Vehicle Occupant Protection
Modern armored vehicles can provide tremendous structural resilience to mine and IED blasts; however, an unfortunate consequence is increased injury to the foot, ankle, leg, and spine due to loading through the vehicle floor and seat. During an under-belly blast, vehicles experience huge vertical accelerations in short time periods, requiring unique material solutions to mitigate these forces and prevent occupant injury.
Working with research institutions including Wayne State University, along with an independent test facility replicating the Army Research Lab (ARL) Crew Seating Blast Effect Simulator (CBES), we studied a variety of flooring materials under various loading cases. By comparing the leg loading results to established fracture thresholds, we worked to tune a flooring solution to mitigate injury across the widest range of loading conditions possible. Validation testing was completed as part of an MRAP live blast test at Aberdeen Test Center (ATC).
In transitioning our knowledge of materials for head impact protection into the realm of seating, we found new challenges in terms of loading scenarios, vibration transmissibility, and advanced fire-retardant requirements.

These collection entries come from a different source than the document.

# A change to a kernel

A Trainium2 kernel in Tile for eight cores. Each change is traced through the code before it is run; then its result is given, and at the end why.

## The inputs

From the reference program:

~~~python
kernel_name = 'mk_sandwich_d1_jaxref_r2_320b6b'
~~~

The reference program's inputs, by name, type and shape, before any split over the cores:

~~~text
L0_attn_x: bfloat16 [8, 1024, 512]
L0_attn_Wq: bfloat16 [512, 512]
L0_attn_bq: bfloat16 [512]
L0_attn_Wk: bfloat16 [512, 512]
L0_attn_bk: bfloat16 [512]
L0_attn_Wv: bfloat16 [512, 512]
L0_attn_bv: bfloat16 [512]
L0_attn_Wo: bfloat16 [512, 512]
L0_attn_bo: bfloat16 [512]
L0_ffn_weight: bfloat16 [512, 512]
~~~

We have found that many OEMs weren’t satisfied with the available flexible urethane foams in many of these categories, and we have been able to provide a range of materials with new and unique performance attributes.
In impact performance (mine-blast simulation), we found that the use of a tuned seat cushion can provide an added level of protection to existing EA seat systems. In vibration, we found that the transmissibility profile of many seat cushion upgrades actually amplify frequencies below 10-15Hz (dominant ground vehicle frequencies). However, our viscoelastic Zorbium® foam has a higher resonance in order to dampen vibrations in this range. For fire retardance, we have developed formulations that exceed FAR 25.853, making them suitable for anything from a commercial ground vehicle to military aviation.